Filed under: Sojourn — Tags: — Raja @ 12:51 PM

I used to look at the little boy wait there every day – standing on the roof of their one-storied house, leaning on the water-tank, all attention on the narrow and muddy lane on the other side of the pond that lied west of the house. Anyone, coming from the Old Checkpost bus-stop, would be visible not before the bamboo thickets beyond the pond.

He lived on the edge of an overcrowded suburb. The local trains that transported thousands of sleep-deprived workers to the city every morning, ran to the north-east of the neighborhood. The level-crossing near the Shalimar Railway Station prevented the typical infections of Indian big cities from entering into the neighborhood. The river Ganga was on the south. He had never been to the river, but he knew that the ‘holy’ river flows nearby (and that gave him a strange pride and satisfaction. That there are five oceans but only one Ganga, was the backbone of his pride. It didn’t mean anything to anyone else – neither to me – but the little boy had his own ways in his own world). He had seldom been far to the west of the neighborhood. There were small patches of farmland and large godowns of timber, brick and cement about half a kilometer to the west of their house.

The farmlands, the river and the rail-tracks made the neighborhood remain an island amid the multi-storied buildings elsewhere in the suburb where people ‘lived’ in pigeon-holes. While the children from other parts of the suburb didn’t quite know the meanings of ‘greenery’, ‘sunrise’ and ‘sunset’, he grew up taking lessons of life from the confinements of a conservative family and the freedom of green fields and still ponds and clear skies. The length of his shadow just after sunrise would amuse him, the unrelenting call of ‘the unseen bird on the coconut tree’ would make him impatient, and the smell of the wild leaves and flowers on the bank of the ponds would invite him.

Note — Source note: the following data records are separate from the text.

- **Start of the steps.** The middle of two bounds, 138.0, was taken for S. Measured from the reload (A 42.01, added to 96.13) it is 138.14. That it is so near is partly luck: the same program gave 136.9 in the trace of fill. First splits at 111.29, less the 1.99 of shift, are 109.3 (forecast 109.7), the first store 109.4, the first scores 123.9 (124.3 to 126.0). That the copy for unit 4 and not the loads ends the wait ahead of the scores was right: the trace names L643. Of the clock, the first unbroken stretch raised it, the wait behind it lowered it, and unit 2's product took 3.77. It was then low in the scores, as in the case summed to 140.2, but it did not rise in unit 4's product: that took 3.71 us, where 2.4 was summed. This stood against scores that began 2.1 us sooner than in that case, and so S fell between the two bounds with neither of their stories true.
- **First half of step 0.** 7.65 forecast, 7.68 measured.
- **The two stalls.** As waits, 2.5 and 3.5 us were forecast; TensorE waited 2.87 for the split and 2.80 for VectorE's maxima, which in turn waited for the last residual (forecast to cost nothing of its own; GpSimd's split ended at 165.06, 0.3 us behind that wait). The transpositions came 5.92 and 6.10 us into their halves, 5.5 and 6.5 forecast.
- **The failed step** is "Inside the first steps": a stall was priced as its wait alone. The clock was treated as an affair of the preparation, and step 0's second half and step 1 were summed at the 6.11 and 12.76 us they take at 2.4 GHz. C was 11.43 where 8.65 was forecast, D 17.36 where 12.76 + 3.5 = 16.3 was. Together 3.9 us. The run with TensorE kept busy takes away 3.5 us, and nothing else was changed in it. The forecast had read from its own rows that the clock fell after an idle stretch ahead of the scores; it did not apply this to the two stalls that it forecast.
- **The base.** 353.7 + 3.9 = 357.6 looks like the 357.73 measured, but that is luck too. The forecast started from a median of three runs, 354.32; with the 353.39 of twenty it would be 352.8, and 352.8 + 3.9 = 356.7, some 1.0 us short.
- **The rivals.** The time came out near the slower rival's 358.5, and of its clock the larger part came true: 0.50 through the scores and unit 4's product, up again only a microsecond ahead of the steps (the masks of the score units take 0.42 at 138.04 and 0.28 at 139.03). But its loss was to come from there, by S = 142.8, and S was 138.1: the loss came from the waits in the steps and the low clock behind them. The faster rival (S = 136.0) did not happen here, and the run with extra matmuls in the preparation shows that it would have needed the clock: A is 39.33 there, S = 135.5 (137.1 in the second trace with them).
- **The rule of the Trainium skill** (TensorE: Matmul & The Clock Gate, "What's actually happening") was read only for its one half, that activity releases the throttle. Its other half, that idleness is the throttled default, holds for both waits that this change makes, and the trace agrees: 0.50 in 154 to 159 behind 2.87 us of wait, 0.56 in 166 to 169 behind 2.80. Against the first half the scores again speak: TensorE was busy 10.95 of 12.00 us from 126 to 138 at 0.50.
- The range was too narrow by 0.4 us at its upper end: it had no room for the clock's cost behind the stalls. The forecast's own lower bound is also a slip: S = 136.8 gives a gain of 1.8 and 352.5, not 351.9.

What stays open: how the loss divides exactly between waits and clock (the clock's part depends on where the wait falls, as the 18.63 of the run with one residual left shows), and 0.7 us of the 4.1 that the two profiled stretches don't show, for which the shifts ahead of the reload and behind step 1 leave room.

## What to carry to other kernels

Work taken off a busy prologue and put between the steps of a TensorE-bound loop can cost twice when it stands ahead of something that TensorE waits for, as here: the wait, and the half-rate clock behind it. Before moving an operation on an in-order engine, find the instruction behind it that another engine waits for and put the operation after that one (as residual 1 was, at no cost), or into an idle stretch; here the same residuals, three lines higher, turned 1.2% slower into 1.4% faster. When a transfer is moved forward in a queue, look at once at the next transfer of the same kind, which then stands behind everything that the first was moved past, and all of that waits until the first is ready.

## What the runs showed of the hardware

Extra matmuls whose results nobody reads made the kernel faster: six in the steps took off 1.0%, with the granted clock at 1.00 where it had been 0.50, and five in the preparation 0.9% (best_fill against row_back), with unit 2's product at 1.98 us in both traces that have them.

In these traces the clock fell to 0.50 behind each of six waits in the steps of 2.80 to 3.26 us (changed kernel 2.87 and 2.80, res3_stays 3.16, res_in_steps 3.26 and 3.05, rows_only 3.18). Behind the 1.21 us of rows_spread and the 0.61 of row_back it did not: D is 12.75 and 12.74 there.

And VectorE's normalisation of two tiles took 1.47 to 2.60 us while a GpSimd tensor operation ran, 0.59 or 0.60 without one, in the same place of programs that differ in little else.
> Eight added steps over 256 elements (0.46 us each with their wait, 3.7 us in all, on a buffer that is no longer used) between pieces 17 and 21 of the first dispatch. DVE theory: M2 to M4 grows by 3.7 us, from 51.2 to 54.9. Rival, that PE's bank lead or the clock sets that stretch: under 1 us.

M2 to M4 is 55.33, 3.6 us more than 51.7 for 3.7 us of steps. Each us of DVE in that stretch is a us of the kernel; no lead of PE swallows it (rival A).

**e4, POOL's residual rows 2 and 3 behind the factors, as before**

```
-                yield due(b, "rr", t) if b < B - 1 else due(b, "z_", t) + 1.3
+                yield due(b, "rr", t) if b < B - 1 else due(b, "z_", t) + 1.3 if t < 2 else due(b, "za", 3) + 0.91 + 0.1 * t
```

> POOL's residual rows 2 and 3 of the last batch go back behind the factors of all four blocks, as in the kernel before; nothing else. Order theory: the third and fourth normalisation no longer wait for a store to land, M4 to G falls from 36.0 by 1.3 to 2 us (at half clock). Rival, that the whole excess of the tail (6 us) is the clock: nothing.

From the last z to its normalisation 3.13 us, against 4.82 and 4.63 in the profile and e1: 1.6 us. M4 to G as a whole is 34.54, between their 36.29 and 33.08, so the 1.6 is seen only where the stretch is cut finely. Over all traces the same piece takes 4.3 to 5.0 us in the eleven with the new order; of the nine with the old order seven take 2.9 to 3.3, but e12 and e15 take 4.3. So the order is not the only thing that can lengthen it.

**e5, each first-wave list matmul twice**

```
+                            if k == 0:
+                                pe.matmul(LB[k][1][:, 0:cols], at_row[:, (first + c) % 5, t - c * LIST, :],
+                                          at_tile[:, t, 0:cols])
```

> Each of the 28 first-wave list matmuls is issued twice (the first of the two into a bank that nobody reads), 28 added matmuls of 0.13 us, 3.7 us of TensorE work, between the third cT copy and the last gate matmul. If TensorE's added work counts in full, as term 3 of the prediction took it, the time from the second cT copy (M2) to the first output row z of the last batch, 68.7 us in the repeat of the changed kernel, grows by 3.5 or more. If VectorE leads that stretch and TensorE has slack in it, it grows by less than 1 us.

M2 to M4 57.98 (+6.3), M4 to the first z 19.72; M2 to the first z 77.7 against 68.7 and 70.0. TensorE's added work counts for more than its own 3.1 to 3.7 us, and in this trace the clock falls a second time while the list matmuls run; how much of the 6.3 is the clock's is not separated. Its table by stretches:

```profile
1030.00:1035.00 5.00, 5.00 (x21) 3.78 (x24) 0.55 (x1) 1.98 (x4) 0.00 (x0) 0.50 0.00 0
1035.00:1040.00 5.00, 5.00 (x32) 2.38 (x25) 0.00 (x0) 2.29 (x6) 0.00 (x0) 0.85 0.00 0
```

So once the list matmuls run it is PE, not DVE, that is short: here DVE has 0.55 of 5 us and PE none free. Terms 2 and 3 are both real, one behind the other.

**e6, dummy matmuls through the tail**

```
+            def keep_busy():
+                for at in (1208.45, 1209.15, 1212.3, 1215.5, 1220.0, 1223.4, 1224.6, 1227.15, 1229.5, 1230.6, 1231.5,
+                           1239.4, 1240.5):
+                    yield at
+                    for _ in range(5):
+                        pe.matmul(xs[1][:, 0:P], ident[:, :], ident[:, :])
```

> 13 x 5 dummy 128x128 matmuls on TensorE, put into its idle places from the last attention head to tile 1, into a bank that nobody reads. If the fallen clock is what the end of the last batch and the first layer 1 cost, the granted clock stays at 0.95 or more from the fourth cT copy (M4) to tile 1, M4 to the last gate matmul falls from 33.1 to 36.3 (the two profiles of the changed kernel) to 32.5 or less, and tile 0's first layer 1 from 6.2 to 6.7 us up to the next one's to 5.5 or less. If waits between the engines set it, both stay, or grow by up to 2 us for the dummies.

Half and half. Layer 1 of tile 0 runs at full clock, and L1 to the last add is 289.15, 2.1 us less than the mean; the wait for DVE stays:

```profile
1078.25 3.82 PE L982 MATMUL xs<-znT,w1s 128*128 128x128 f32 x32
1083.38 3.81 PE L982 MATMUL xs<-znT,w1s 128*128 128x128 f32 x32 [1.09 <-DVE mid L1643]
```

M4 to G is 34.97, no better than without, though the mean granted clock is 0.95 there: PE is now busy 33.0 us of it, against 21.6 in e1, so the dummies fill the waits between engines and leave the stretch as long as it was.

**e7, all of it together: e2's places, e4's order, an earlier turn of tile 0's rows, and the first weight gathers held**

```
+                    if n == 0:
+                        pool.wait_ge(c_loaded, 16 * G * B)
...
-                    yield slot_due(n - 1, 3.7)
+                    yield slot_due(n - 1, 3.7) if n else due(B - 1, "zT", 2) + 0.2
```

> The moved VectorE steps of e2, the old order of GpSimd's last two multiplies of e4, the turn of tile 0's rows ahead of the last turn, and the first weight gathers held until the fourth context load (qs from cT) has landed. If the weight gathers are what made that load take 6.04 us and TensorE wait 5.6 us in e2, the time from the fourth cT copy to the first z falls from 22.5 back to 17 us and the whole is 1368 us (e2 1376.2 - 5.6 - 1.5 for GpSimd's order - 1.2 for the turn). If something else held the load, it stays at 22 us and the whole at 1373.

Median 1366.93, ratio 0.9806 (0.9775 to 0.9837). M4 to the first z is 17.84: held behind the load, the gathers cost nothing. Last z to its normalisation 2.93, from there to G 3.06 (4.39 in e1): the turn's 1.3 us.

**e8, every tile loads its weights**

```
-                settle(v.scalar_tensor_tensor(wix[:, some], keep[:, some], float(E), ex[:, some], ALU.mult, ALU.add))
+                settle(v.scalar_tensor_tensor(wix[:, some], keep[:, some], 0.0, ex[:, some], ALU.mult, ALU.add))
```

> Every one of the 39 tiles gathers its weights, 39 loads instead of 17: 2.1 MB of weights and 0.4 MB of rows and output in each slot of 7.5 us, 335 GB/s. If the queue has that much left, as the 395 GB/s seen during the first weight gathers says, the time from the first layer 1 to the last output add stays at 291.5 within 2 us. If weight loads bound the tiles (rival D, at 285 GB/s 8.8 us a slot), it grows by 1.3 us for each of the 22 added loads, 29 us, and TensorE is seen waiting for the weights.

Their house had just one storey, alike most of the houses in the neighborhood save one – which was a proud two-storey building. Their’s was a big one, though, leaving him a huge roof to run on and weave dreams while waiting for the afternoon. There were plenty of trees and plants around. Everything around the house was green other than the path that went from the gate to the garage, which was covered with yellow stone-chips. There were grass sprouting from between those stone-chips, but never enough threaten to make the pathway entirely green. There was, of course, the garage that was not green. It had an ugly-looking (or so he thought) corrugated black-top asbestos sheet on top. And there was a tube-well that was used scarcely. Otherwise, the house was surrounded by greens of various shades. Ah, not all green, though. There were a lot of flower plants that always added color to his thoughts and ideas, and, well, experiments. Though none of his ‘scientific’ experiments ever succeeded, his relentless drive to help modern Science had never been affected, till his family moved to the city and he lost the ingredients of ‘scientific’ experiments. The world would never know how to make rose-water (do people know it already?) or how hibiscus and jasmine flowers can be crushed together to make a stray-dog-repellant (a dog had smelt it, and slowly turned back. His father said, “It didn’t consider the paste as a meal, and so left it.” “Common thought from a common man,” He had thought, “if the father of every scientist would be a scientist, the world would be filled with scientists now!”)
There were coconut trees. The big leaves that looked so adorable during the day when they mopped up the sky swaying in gentle breeze, would look like a pre-historic monster in the nights. There were guava trees. He didn’t quite like guava for the irritating seeds, but he would never let the birds have them, either. At least not during the afternoons. The birds had probably known that, for the guavas would mostly be poked at during The morning. the only mango tree was too tall for him to get any interest in. The two Deodar trees, the only ones in the entire neighborhood, apparently made their compound ‘more inviting to the gods’ than any other neighbors’. There were lots of other trees that bore flowers and fruits, but were not of much interest to him for some reason.

He knew the seasons by the hints they offered. The silent afternoons, breeze that brought along the smell of the pond and the mangoes, and the long allowable hours on the roof were for the summers. The rains offered more holidays, more stories, more yummy food, more people at home, and more scary evenings. The autumns were of unbound happiness – jumping around amidst a happy Nature, and then getting drenched by a sudden shower. The spring would always be short-lived. But the first southerly afternoon winds of the spring that came moist from Ganga were treacherously mesmerizing!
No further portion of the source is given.